■ EXERCISE ■
Below are some records; output exactly the lines from the line with "and with the" to the line with "The last output product ended", both ends kept, and nothing more.

Extracted records:
------------------------------------------------------------

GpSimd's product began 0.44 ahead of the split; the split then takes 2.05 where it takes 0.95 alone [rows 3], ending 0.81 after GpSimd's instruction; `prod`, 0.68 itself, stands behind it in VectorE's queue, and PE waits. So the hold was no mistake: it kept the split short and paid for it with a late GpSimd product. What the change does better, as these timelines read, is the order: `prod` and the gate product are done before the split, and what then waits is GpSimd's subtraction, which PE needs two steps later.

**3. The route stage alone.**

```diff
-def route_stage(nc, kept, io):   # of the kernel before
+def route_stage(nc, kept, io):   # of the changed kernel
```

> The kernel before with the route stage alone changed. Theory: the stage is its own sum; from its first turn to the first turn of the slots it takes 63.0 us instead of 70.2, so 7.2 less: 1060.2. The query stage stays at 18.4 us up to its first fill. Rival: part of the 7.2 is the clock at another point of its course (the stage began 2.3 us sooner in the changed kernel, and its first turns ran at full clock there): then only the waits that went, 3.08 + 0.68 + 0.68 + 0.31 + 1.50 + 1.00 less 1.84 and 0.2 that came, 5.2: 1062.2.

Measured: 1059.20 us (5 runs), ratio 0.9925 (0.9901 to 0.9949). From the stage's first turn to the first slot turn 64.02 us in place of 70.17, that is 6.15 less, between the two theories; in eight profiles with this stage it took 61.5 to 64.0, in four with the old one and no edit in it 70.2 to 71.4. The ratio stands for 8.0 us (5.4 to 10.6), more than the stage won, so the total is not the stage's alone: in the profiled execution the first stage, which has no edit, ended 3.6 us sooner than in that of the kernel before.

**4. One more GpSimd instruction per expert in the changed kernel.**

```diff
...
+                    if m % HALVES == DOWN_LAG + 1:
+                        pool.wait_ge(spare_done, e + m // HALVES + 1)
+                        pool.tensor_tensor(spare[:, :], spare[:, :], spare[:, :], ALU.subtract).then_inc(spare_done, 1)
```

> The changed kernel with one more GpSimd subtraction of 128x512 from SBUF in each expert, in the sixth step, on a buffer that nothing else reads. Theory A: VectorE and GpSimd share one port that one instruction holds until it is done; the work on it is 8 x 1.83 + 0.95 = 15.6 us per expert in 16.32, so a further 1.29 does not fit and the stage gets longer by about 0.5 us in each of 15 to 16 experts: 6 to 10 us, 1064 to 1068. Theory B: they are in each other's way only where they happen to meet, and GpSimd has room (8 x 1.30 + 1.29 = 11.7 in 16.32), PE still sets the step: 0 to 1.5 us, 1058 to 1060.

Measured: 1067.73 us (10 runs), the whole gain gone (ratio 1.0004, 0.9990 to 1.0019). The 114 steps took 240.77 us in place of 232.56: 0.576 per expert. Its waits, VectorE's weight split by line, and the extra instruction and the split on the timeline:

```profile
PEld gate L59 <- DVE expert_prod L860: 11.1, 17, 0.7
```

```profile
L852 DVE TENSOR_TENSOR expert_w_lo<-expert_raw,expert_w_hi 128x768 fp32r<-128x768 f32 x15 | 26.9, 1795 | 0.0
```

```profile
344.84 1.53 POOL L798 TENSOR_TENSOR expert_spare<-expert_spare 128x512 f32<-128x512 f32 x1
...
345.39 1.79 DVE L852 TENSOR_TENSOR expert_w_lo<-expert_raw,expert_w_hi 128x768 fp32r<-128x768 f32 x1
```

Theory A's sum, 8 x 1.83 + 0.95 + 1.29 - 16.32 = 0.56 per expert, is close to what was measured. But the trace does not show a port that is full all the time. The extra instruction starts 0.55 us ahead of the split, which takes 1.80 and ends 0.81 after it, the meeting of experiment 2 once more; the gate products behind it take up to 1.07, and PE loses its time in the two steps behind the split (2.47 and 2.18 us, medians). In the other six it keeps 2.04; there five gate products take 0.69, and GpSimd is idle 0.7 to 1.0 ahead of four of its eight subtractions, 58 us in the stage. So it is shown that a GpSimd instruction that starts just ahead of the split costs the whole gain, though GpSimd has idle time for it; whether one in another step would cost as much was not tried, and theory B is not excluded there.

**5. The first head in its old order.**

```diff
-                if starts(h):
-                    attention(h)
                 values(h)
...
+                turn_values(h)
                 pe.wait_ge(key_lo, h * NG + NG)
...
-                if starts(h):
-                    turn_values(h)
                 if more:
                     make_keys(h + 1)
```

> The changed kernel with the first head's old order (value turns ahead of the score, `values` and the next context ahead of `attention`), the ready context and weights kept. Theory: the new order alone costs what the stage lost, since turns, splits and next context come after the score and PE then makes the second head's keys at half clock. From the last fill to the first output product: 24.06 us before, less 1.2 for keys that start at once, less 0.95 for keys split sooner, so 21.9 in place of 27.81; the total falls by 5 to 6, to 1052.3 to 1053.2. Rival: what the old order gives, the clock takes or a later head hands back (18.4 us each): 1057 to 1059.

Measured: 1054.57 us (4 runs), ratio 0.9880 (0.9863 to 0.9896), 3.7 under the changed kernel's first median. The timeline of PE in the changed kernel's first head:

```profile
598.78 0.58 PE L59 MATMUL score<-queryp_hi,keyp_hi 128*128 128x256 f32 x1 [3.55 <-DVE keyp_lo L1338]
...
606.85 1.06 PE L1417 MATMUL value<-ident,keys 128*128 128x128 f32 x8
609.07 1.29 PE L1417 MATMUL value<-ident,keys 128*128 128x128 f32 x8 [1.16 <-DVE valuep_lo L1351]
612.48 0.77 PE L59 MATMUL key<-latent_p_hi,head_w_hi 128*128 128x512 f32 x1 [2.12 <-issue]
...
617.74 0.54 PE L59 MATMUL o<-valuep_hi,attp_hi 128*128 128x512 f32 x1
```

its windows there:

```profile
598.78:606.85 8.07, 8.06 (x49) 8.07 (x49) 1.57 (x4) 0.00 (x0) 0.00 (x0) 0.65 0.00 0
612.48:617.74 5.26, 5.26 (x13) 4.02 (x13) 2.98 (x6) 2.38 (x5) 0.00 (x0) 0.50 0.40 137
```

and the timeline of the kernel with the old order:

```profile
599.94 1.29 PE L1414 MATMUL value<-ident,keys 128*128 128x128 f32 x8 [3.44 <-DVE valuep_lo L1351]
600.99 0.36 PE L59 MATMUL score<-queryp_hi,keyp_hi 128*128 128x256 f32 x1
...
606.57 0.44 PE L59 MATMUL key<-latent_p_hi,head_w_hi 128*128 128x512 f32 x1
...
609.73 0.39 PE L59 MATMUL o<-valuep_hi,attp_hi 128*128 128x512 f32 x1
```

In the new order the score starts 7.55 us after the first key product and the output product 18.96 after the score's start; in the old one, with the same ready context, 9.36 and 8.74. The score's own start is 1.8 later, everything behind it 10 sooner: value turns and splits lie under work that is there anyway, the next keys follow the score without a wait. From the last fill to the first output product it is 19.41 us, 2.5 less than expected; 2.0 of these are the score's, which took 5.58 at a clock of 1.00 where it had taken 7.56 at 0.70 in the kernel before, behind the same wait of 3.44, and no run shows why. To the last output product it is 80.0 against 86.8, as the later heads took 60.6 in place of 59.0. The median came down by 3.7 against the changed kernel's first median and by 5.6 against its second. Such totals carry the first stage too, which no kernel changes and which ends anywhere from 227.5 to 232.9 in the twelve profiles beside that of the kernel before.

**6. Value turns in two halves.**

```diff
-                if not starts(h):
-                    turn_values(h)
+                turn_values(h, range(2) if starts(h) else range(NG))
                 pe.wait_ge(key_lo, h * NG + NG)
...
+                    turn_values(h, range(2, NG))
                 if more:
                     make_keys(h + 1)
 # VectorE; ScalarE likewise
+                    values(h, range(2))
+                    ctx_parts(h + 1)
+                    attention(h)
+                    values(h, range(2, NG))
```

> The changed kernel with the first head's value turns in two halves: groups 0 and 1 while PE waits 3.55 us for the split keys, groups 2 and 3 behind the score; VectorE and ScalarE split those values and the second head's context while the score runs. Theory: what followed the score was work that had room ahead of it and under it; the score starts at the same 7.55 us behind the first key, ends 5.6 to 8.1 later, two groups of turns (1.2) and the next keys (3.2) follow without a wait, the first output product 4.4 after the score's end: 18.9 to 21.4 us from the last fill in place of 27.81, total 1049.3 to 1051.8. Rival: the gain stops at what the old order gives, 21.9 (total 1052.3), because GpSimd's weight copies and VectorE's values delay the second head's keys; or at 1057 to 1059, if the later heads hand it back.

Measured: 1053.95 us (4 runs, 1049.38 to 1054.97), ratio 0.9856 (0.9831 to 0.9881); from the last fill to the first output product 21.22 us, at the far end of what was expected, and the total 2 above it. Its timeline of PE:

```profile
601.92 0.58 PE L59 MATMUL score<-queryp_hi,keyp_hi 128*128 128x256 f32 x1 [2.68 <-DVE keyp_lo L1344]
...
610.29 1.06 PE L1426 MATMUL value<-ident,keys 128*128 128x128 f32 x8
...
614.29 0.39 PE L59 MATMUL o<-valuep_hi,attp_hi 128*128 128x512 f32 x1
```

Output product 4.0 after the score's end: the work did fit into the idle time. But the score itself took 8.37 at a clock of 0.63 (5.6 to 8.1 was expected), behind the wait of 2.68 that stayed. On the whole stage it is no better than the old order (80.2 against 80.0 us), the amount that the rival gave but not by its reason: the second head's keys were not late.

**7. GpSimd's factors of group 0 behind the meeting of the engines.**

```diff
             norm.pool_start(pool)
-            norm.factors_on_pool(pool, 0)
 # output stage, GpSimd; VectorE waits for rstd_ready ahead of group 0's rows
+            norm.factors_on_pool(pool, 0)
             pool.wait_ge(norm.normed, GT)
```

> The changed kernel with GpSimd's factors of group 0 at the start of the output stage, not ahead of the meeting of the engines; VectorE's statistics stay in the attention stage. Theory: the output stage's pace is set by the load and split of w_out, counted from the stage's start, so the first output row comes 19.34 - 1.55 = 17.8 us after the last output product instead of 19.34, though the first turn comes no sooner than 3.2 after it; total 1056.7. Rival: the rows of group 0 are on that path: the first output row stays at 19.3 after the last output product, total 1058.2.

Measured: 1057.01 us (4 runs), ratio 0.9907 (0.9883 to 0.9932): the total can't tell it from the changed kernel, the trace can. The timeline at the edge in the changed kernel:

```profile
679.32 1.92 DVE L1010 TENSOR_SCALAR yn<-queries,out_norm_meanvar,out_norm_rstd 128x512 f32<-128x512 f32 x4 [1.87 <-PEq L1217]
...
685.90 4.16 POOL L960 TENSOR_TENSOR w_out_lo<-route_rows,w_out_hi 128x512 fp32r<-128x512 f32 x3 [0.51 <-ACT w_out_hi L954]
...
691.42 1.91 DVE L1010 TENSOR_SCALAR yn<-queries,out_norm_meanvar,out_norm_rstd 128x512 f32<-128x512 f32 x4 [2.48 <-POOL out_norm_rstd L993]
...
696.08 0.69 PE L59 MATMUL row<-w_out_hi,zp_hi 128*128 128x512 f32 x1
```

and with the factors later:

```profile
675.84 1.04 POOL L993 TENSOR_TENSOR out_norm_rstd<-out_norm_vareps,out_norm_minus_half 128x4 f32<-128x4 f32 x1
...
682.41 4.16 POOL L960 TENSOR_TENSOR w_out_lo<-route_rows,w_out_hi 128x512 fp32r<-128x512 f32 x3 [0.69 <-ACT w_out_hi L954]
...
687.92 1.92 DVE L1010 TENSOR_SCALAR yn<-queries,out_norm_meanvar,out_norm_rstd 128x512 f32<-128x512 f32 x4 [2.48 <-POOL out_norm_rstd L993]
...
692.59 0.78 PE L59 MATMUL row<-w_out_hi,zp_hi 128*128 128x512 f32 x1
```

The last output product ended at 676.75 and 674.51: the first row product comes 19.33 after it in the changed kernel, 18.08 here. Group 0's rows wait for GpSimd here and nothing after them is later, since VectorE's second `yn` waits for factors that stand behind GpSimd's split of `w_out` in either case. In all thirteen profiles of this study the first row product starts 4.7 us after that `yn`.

------------------------------------------------------------

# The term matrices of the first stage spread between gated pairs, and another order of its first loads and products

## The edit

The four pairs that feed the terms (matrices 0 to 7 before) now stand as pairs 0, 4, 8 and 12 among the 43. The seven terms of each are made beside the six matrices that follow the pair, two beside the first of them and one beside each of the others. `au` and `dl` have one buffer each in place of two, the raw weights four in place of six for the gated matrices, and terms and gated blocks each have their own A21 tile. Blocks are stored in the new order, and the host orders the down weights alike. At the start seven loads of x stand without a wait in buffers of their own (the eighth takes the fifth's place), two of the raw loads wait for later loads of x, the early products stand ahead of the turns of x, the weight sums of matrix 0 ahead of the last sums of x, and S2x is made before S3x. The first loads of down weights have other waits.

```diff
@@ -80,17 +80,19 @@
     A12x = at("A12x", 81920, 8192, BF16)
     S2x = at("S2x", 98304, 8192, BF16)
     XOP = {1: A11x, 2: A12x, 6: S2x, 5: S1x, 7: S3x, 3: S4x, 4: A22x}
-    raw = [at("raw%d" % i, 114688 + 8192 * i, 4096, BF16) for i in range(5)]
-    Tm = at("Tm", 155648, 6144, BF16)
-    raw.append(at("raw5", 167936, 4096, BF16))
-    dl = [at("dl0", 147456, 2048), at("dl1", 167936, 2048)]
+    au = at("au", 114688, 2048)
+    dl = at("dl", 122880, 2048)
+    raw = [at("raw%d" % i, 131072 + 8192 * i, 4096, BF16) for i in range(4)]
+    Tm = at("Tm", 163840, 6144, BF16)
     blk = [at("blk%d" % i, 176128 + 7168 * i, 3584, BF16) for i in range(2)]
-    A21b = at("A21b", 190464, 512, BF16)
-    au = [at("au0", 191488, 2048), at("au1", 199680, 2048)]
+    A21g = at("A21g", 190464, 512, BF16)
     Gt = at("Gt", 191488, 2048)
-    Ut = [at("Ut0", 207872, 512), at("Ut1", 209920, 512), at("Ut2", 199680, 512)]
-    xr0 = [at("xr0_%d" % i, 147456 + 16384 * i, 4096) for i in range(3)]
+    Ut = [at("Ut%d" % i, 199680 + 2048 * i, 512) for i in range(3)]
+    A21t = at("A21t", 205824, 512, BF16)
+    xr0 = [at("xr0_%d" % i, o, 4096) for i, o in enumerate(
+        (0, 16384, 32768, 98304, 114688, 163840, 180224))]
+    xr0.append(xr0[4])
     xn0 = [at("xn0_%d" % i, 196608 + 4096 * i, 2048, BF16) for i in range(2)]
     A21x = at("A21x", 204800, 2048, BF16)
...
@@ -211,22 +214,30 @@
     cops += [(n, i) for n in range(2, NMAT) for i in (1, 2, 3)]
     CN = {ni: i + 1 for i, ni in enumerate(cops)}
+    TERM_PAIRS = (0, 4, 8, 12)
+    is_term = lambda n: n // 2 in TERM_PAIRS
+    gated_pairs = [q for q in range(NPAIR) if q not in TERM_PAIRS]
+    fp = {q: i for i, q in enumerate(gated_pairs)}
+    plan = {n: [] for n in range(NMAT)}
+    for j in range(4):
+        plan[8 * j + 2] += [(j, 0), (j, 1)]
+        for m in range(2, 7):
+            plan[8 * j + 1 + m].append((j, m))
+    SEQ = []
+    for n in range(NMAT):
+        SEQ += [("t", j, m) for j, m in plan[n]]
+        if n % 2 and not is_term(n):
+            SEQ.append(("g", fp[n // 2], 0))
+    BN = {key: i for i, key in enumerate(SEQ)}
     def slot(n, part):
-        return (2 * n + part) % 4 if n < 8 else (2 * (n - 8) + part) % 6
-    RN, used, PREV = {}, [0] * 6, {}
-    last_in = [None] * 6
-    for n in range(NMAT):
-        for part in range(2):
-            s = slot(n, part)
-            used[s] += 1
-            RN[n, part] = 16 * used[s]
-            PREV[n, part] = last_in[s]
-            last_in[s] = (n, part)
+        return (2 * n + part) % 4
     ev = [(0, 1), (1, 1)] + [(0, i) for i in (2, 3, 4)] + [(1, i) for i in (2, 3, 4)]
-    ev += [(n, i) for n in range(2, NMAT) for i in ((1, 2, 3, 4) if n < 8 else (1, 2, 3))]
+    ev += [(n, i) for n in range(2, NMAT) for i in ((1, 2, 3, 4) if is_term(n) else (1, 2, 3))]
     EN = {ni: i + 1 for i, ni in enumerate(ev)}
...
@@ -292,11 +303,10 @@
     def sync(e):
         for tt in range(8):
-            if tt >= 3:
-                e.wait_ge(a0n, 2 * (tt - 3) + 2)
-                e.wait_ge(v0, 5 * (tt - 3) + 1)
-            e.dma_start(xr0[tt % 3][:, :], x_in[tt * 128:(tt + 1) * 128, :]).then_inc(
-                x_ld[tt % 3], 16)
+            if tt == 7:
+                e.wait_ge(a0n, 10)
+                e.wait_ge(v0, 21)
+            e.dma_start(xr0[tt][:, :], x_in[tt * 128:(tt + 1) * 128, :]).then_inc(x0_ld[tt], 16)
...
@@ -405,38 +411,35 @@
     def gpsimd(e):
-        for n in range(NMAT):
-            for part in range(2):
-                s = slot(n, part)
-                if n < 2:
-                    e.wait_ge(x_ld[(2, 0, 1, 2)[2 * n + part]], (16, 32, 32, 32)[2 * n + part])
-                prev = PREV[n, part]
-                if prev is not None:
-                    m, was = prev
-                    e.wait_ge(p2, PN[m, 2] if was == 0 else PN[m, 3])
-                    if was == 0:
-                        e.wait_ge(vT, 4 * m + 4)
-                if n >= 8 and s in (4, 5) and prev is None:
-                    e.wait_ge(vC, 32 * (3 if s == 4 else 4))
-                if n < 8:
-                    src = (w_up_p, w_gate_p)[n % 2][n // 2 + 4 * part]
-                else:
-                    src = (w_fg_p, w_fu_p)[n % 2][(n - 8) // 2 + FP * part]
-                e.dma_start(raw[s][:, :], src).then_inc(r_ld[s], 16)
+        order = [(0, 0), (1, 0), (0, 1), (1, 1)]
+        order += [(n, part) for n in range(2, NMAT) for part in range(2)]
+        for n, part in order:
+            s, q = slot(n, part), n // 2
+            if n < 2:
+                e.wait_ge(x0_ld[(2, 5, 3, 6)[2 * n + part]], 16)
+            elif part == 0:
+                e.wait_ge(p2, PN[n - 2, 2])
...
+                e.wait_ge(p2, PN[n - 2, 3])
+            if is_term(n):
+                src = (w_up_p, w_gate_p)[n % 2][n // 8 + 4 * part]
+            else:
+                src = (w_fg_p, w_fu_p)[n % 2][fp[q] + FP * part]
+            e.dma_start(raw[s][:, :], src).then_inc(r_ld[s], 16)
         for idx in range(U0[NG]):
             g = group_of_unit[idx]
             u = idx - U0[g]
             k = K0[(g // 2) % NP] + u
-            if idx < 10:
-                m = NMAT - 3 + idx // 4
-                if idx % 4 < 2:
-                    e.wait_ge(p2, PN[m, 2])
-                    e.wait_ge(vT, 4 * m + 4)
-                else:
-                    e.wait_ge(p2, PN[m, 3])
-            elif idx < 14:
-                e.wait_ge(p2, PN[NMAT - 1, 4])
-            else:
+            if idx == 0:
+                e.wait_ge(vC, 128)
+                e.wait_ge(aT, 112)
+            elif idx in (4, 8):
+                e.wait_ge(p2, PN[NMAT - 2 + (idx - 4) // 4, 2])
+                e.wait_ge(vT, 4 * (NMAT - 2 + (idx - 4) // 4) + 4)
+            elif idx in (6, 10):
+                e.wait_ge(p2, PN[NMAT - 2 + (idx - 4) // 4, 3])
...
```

------------------------------------------------------------

■ FINISHED TASK ■
and with the factors later:

```profile
675.84 1.04 POOL L993 TENSOR_TENSOR out_norm_rstd<-out_norm_vareps,out_norm_minus_half 128x4 f32<-128x4 f32 x1
...
682.41 4.16 POOL L960 TENSOR_TENSOR w_out_lo<-route_rows,w_out_hi 128x512 fp32r<-128x512 f32 x3 [0.69 <-ACT w_out_hi L954]
...
687.92 1.92 DVE L1010 TENSOR_SCALAR yn<-queries,out_norm_meanvar,out_norm_rstd 128x512 f32<-128x512 f32 x4 [2.48 <-POOL out_norm_rstd L993]
...
692.59 0.78 PE L59 MATMUL row<-w_out_hi,zp_hi 128*128 128x512 f32 x1
```

The last output product ended at 676.75 and 674.51: the first row product comes 19.33 after it in the changed kernel, 18.08 here. Group 0's rows wait for GpSimd here and nothing after them is later, since VectorE's second `yn` waits for factors that stand behind GpSimd's split of `w_out` in either case. In all thirteen profiles of this study the first row product starts 4.7 us after that `yn`.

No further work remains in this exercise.